YOUR INSTRUCTIONS: Stop after the line containing "t in range(g"; retype every line of the data before it exactly, starting from the first.

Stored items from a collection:

"""

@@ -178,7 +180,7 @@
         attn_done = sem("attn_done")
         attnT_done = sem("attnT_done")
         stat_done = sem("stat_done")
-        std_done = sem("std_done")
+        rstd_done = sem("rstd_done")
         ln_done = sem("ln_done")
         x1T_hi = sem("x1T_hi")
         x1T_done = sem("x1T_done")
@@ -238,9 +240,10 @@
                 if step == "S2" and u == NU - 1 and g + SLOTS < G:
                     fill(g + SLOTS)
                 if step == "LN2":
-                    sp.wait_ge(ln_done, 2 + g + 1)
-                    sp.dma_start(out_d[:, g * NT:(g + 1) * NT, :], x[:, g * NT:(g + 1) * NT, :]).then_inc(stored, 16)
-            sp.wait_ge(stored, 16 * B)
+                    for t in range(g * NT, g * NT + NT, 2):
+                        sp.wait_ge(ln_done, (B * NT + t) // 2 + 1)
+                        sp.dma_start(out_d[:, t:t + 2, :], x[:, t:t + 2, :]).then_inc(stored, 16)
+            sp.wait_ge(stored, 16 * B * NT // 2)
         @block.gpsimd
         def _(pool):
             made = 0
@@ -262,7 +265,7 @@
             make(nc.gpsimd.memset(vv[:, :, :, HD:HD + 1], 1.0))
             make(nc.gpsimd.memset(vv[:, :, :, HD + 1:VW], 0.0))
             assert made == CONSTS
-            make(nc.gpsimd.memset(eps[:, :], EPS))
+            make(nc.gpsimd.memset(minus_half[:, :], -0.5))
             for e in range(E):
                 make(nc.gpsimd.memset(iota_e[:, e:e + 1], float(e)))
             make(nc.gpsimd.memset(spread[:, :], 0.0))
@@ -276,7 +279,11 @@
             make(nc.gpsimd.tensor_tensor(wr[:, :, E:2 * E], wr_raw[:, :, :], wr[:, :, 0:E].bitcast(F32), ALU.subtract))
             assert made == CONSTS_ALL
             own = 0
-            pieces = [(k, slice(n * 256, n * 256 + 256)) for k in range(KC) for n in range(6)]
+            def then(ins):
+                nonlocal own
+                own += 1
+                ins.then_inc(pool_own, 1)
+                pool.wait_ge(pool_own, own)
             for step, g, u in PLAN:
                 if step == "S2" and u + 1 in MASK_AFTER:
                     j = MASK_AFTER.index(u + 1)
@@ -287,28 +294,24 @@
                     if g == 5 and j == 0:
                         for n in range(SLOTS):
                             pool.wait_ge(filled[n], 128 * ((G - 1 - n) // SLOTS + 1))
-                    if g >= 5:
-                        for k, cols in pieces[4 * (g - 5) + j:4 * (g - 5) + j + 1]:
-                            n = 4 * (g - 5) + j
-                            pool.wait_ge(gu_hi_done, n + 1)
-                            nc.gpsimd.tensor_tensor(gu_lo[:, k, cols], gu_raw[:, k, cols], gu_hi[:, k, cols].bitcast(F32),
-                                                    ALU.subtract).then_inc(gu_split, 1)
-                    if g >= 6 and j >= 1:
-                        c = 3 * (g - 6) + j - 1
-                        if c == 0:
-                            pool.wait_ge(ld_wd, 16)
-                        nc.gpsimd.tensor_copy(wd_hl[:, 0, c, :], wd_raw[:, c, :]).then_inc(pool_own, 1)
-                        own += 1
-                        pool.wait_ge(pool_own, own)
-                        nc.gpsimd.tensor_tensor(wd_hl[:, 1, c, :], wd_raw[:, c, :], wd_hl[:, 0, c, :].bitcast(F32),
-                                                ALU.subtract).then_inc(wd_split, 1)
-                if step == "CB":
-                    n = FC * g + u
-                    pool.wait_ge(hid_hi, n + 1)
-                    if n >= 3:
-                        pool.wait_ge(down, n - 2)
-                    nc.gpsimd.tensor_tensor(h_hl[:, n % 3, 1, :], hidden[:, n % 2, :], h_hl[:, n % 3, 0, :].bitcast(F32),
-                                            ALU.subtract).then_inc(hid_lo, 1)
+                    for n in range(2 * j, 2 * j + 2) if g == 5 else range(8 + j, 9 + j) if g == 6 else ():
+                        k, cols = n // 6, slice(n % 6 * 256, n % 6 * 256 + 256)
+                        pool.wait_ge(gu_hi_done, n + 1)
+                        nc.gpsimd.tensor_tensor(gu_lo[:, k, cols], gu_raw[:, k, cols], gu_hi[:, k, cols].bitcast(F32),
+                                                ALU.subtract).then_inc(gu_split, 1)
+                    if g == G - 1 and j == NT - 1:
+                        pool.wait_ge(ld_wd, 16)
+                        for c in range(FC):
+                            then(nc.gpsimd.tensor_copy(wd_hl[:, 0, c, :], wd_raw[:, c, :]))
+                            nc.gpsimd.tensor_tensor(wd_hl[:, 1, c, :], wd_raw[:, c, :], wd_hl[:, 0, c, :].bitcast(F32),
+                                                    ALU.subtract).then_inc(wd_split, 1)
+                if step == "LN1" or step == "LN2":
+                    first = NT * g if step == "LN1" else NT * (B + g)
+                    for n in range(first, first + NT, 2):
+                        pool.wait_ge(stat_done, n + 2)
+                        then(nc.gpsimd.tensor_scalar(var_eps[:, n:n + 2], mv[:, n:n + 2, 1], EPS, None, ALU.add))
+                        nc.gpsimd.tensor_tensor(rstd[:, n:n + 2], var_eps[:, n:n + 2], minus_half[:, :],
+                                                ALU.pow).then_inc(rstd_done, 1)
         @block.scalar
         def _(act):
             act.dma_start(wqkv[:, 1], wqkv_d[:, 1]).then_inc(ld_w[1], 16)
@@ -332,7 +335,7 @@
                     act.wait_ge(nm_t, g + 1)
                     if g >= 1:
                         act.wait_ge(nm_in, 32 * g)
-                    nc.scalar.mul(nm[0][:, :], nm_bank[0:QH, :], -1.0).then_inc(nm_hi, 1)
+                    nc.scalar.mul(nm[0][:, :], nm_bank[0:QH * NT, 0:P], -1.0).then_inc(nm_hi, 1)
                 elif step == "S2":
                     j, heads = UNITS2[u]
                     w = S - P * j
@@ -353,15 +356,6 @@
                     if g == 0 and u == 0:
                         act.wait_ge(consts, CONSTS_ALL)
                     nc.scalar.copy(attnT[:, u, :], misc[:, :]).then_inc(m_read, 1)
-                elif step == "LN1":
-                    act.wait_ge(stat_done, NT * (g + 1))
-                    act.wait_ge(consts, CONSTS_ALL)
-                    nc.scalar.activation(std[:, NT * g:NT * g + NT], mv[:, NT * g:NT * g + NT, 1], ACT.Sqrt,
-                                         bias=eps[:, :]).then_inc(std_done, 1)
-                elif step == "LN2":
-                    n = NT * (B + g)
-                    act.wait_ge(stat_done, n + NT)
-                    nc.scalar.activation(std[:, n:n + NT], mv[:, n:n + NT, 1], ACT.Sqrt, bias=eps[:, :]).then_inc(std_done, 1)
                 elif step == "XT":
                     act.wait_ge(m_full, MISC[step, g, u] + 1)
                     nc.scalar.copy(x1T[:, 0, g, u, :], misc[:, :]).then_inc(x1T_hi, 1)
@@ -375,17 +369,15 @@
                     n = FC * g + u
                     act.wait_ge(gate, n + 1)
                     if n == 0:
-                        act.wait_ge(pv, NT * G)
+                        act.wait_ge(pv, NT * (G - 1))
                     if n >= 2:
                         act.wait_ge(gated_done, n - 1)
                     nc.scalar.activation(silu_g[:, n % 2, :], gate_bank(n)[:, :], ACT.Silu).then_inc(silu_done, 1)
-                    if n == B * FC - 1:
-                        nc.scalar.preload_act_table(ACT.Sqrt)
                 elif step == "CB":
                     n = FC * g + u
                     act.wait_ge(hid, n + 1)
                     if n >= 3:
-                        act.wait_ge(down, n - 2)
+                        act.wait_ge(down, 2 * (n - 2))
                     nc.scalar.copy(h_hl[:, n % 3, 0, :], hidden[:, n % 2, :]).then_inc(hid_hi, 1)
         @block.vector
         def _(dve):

"""

RESPONSE BELOW:
@@ -178,7 +180,7 @@
         attn_done = sem("attn_done")
         attnT_done = sem("attnT_done")
         stat_done = sem("stat_done")
-        std_done = sem("std_done")
+        rstd_done = sem("rstd_done")
         ln_done = sem("ln_done")
         x1T_hi = sem("x1T_hi")
         x1T_done = sem("x1T_done")
@@ -238,9 +240,10 @@
                 if step == "S2" and u == NU - 1 and g + SLOTS < G:
                     fill(g + SLOTS)
                 if step == "LN2":
-                    sp.wait_ge(ln_done, 2 + g + 1)
-                    sp.dma_start(out_d[:, g * NT:(g + 1) * NT, :], x[:, g * NT:(g + 1) * NT, :]).then_inc(stored, 16)
-            sp.wait_ge(stored, 16 * B)
+                    for t in range(g * NT, g * NT + NT, 2):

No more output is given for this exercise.